Генерация центромер-ассоциированных белков-E CENP-E^-/- нокаутных клеточных линий с использованием системы CRISPR/Cas9

Генетическая делеция кинезина-7 и CENP обычно приводит к остановке клеточного цикла и гибели клеток. Построение стабильных клеточных линий с нокаутом CENP является важной нерешенной проблемой в биологии CENP. В этом исследовании мы получили нокаутные клетки HeLa CENP с помощью системы CRISPR/Cas9 и разработали три оптимизированные стратегии скрининга.

В последнее время несколько технологий редактирования генома, в том числе нуклеазы с цинковыми пальцами, эффекторные нуклеазы, подобные активатору транскрипции, и то, как мы производим наши нуклеазы, были разработаны для расщепления геномов в определенном размере. Технология нокаута генов CRISPR/Cas9 произвела революцию в биологии, биотехнологии и медицине. CENP необходим для прикрепления кинетохоров к микротрубочкам и выравнивания хромосом.

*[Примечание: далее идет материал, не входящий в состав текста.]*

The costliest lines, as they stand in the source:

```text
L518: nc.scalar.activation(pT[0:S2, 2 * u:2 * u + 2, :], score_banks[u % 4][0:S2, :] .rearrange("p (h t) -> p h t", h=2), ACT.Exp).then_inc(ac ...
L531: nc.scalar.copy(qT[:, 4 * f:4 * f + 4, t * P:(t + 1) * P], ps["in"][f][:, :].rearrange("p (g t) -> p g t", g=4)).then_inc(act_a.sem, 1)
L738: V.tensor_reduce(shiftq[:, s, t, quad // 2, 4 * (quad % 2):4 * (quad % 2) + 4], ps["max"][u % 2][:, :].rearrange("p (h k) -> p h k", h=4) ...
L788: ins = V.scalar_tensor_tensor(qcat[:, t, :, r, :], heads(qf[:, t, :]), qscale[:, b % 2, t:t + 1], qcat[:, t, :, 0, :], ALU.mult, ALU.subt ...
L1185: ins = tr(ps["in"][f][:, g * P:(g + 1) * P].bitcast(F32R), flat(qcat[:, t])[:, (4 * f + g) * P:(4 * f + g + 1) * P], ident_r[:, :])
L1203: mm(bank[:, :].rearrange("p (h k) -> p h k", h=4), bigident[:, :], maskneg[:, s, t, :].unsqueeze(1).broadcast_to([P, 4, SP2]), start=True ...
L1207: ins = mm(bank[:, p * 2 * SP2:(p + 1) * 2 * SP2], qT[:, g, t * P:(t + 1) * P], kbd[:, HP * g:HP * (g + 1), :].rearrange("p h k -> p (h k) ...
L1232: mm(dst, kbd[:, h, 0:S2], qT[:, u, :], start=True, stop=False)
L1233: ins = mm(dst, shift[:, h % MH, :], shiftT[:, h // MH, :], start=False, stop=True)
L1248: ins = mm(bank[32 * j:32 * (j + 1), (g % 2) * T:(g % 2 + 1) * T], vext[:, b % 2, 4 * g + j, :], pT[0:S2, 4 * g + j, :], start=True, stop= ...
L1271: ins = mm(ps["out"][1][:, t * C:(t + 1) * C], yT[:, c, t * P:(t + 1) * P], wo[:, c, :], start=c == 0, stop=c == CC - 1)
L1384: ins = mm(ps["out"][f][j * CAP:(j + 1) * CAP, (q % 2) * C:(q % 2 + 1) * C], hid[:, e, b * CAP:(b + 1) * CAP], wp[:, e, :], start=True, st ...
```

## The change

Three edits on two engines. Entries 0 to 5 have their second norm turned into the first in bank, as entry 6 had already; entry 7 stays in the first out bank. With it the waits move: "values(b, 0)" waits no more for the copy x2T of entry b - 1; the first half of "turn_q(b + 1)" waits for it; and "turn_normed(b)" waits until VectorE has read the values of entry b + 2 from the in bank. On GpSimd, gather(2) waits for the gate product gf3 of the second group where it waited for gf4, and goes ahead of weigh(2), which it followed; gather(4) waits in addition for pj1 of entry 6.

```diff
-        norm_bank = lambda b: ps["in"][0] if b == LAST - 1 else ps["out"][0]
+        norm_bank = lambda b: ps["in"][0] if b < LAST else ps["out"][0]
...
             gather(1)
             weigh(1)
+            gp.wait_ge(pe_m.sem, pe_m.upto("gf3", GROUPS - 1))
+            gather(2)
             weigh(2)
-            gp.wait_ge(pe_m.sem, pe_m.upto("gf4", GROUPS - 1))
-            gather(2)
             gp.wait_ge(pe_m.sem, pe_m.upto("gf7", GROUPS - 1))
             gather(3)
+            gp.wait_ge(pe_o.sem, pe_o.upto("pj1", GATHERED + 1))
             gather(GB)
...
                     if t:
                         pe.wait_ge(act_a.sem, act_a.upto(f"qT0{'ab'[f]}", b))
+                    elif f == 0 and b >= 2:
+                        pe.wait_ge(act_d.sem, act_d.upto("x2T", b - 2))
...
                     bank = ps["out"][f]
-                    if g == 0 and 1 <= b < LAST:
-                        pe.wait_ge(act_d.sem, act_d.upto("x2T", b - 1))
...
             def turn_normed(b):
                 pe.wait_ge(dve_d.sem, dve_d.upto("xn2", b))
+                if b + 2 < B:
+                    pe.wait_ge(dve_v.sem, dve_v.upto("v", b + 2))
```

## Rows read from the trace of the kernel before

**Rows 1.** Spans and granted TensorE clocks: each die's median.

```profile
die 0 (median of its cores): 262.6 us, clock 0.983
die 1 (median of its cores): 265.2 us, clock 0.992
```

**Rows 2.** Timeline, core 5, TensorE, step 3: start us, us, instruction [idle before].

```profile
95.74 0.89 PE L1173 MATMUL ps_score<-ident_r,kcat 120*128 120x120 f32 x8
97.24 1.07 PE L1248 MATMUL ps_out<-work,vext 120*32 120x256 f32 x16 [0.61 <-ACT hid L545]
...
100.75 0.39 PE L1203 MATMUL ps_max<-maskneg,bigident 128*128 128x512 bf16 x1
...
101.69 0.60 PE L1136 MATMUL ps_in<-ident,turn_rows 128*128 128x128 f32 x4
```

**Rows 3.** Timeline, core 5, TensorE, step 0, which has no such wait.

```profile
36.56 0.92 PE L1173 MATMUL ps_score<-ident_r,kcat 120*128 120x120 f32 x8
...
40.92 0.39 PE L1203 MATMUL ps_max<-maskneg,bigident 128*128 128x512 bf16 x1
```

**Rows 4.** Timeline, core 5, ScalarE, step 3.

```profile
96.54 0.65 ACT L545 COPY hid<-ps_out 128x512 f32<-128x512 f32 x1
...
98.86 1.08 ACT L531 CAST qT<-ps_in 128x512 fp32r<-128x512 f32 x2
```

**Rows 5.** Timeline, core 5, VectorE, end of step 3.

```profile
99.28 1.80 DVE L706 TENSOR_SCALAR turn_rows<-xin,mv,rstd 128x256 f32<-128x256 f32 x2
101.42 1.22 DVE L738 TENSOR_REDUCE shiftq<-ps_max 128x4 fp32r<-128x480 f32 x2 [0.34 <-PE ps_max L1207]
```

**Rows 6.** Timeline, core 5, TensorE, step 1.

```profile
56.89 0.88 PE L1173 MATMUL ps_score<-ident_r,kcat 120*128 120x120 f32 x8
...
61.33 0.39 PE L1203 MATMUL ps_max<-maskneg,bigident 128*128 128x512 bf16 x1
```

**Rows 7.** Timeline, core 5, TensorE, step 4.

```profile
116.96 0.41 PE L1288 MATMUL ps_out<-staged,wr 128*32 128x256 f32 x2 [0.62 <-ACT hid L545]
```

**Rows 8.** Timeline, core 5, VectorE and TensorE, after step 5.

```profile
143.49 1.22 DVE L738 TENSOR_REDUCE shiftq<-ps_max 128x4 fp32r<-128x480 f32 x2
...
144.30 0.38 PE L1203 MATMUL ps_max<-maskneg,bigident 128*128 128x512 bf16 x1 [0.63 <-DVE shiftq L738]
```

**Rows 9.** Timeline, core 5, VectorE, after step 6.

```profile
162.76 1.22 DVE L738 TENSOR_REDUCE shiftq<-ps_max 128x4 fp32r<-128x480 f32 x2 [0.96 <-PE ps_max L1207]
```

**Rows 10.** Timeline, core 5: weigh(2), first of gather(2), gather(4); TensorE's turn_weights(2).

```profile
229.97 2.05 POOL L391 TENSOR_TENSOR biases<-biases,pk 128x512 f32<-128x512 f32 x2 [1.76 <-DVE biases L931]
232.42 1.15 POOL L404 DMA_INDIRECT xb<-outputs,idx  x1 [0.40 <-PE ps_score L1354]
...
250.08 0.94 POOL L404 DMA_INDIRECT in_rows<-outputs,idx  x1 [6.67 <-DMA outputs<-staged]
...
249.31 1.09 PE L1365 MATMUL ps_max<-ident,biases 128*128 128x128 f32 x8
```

Нарушение CENP, будь то путем микроинъекции антител, делеции sgRNC, химического ингибирования или генетической делеции, приводит к смещению хромосом, митотическим дефектам и часто гибели клеток, что усложняет изучение белковых механизмов CENP. В этом исследовании были разработаны три оптимизированные стратегии скрининга, основанные на фенотипах, включая скрининг клеточных колоний, выравнивание фенотипов хромосом и интенсивность флуоресценции белков CENP, что повысило эффективность скрининга и вероятность успеха эксперимента. Важно отметить, что делеция CENP приводит к смещению хромосом, аномальному расположению белков BubR1 и митотическим дефектам.

Режимы взаимодействия и молекулярные механизмы CENP и его ингибиторов являются важными направлениями исследований в клеточной биологии и исследованиях рака. В этом исследовании была установлена клеточная линия HeLa с нокаутом CENP в качестве ценного инструмента для валидации специфичности и токсичности ингибиторов CENP.